Terlebih lagi, para pejabat militer Denmark bersikeras bahwa pulau terbesar di dunia – seukuran enam Jerman atau dua negara bagian terbesar AS, Alaska dan California, jika digabungkan – relatif mudah dipertahankan. Cuaca yang keras, medan pegunungan, dan kurangnya infrastruktur membuat seluruh pesisir timur wilayah tersebut "hampir tak tertaklukkan," menurut seorang pejabat militer Denmark.


Semua ini menimbulkan pertanyaan mengapa Denmark – sekutu AS yang menyumbangkan pasukan untuk perang AS di Irak dan Afghanistan – sekarang menyelenggarakan latihan militer terbesarnya, meningkatkan anggaran pertahanan Arktik lebih dari $2 miliar, membentuk kelompok pasukan khusus Arktik, dan membeli kapal angkatan laut baru serta pesawat nirawak jarak jauh.


Jawabannya kemungkinan besar ditemukan di Washington DC daripada di Moskow atau Beijing.


Pengeluaran besar-besaran militer Denmark diumumkan pada bulan Januari tahun ini, tak lama setelah Presiden AS Donald Trump mulai menunjukkan minat baru untuk mengendalikan Greenland. Ia menegaskan pada bulan Desember lalu sebelum menjabat bahwa "Amerika Serikat merasa bahwa kepemilikan dan kendali atas Greenland adalah suatu kebutuhan mutlak."


Pernyataan berikutnya, di mana Trump menolak mengesampingkan kemungkinan mengambil Greenland dengan paksa, menimbulkan kekhawatiran lebih lanjut.

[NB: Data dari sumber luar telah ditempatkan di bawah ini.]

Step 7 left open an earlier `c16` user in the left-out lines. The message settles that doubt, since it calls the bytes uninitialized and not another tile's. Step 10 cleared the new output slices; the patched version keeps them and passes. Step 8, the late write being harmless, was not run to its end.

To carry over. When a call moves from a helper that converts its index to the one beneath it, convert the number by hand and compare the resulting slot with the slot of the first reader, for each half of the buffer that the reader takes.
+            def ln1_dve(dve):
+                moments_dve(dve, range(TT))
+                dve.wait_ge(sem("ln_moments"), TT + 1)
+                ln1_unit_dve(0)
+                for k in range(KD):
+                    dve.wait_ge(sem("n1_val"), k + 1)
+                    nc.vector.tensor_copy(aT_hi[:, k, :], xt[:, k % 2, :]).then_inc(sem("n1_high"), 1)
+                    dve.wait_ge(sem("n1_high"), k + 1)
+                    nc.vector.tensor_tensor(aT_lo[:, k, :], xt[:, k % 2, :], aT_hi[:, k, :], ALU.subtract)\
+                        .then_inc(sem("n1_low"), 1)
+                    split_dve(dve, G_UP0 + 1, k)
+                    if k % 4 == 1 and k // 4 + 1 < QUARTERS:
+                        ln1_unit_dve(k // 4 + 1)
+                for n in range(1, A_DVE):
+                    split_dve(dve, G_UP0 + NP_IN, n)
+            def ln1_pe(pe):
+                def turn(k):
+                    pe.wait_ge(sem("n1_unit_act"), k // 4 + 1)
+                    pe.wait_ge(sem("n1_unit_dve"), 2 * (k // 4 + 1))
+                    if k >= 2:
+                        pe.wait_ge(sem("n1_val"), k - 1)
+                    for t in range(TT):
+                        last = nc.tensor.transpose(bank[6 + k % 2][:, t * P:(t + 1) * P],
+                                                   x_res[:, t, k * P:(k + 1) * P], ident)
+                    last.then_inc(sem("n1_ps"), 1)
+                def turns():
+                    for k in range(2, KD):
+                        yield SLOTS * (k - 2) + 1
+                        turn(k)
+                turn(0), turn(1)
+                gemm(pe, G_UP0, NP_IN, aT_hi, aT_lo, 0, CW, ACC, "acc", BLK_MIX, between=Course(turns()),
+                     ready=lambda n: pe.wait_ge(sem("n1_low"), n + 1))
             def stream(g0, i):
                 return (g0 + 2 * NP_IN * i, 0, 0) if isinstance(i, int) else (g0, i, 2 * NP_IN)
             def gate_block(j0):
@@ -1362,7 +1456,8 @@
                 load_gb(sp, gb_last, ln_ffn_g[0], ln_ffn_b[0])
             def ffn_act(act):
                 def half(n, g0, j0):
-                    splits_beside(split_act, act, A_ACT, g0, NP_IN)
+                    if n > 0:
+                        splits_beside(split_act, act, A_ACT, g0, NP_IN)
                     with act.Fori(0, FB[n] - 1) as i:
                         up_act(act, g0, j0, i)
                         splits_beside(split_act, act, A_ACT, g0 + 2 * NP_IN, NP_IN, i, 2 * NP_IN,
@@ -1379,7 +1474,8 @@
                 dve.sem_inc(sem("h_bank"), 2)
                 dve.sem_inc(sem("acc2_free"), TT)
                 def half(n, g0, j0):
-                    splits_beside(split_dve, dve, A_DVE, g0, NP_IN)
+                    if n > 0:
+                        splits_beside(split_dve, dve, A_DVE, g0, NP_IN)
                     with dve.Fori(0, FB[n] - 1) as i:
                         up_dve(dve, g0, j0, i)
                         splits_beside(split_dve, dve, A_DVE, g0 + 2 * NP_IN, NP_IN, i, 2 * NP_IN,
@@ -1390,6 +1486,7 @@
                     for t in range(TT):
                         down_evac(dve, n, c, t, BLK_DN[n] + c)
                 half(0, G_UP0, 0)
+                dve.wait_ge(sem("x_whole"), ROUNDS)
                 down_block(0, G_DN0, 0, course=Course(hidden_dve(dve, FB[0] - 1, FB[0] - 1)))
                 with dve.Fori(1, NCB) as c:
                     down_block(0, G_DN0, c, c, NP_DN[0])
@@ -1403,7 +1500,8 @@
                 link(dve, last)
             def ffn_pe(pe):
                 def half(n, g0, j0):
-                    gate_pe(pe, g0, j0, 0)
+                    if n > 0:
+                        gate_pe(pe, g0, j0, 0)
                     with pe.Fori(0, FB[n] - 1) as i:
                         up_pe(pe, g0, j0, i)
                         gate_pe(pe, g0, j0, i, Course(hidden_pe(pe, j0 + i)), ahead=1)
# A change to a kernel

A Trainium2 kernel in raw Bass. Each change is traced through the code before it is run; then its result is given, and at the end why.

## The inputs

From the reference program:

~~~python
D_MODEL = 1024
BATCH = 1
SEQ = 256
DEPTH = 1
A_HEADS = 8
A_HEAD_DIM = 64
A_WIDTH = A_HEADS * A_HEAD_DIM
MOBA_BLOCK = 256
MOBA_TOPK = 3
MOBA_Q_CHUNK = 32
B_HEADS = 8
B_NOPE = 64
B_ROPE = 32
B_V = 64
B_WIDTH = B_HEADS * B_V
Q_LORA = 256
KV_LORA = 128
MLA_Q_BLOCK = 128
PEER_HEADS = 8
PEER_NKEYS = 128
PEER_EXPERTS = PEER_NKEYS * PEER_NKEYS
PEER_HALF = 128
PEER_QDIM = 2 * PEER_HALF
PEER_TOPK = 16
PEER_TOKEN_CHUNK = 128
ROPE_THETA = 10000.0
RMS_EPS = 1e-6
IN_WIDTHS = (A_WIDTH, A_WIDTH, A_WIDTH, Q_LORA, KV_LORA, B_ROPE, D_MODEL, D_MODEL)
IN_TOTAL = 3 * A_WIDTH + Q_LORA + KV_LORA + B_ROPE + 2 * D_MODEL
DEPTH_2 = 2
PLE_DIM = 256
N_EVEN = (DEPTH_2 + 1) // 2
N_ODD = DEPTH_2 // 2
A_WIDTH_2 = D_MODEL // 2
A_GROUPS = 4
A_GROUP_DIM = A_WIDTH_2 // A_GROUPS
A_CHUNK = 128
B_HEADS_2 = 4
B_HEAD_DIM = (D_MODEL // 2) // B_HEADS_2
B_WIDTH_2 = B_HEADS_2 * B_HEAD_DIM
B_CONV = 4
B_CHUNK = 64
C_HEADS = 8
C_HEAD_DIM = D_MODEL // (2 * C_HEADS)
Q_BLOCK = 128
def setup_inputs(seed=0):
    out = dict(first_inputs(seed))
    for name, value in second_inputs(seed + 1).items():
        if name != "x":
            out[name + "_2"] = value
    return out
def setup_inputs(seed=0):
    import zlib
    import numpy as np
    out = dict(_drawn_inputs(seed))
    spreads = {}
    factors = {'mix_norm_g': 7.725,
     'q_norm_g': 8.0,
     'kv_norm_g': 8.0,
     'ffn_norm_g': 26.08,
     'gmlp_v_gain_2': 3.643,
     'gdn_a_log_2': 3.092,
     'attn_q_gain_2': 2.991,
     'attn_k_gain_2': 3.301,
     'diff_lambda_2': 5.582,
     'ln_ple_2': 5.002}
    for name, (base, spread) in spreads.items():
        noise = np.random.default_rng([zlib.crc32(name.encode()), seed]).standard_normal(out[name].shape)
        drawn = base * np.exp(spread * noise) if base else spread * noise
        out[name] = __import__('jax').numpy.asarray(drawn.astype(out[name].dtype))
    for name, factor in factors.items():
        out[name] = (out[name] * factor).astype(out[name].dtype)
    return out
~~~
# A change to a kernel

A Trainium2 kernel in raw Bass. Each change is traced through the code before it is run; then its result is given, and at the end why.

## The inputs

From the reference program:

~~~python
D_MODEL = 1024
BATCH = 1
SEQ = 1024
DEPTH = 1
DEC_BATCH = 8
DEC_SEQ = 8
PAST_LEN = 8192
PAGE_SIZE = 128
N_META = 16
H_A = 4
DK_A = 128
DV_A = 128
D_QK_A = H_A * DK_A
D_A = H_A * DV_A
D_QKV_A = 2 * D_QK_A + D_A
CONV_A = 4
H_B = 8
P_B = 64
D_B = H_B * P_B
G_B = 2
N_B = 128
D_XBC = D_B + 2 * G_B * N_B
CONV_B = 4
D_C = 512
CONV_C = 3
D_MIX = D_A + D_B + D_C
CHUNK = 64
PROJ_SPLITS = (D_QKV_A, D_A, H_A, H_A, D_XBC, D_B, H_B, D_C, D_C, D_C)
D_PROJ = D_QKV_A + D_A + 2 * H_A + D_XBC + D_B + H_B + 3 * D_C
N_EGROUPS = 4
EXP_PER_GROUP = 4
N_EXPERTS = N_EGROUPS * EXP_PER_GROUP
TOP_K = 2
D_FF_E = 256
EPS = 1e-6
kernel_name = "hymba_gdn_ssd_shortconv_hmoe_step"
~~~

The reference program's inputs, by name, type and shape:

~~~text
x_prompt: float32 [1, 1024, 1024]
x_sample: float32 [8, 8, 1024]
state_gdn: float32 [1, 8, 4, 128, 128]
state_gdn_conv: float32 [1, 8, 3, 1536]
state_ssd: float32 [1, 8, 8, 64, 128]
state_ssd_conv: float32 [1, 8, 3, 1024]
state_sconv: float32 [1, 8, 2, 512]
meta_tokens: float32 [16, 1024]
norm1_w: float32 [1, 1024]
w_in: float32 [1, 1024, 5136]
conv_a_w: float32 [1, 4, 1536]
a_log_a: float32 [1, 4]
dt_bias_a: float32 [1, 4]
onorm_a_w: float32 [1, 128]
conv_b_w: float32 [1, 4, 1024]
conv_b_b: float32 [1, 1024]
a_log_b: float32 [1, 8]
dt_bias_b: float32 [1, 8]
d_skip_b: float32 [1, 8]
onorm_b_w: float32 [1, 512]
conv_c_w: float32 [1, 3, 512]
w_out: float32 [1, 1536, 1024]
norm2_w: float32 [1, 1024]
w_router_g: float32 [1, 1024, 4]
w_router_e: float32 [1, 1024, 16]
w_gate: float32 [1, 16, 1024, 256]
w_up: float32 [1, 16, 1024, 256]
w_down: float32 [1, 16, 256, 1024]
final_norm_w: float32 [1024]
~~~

Namun, meski isu tersebut tampaknya sudah tidak lagi menjadi agenda pemimpin AS yang mudah berubah, bersama dengan ancamannya untuk mencaplok Kanada dan mengambil alih Terusan Panama, banyak warga Denmark masih menganggapnya sebagai tantangan diplomatik yang paling mendesak – dan mengkhawatirkan.


Dalam sebuah tindakan protes, Denmark baru-baru ini mengonfirmasi kepada CNN pembelian senjata terbesarnya, dengan menyetujui untuk menghabiskan lebih dari $9 miliar untuk sistem pertahanan udara dari produsen Eropa, bukan baterai rudal Patriot Amerika.


Seorang diplomat Barat mengatakan kepada CNN bahwa bahkan setahun yang lalu pemasok Amerika "hampir pasti" akan memenangkan kontrak itu – sebuah ilustrasi nyata bahwa retorika Trump dapat menimbulkan kerugian finansial yang serius.


Dan sementara pejabat Denmark mengatakan kepada CNN bahwa negara itu, sebagai sekutu NATO yang kuat, akan tetap menjadi pembeli utama perangkat keras militer Amerika, mungkin termasuk pembelian lebih banyak pesawat tempur F-35, kesepakatan sistem pertahanan udara tersebut merupakan pengingat kuat bahwa pengadaan senjata bernilai tinggi sering kali membawa pesan politik.


Kembali ke fregat Denmark, di Fjord Nuuk, diapit oleh pegunungan Greenland yang berbatu hitam terjal, dentuman senjata artileri angkatan laut yang terlatih bergema hingga ke kedalaman Arktik, sementara jet tempur meraung di atas kepala.


"Pesan untuk semua sekutu kami adalah bahwa kami melindungi Kerajaan Denmark," ujar Mayor Jenderal Andersen kepada CNN – mungkin bukan peringatan bagi Rusia dan Tiongkok, melainkan permohonan kepada AS untuk dihormati sebagai sekutu Arktik yang cakap dan berkomitmen.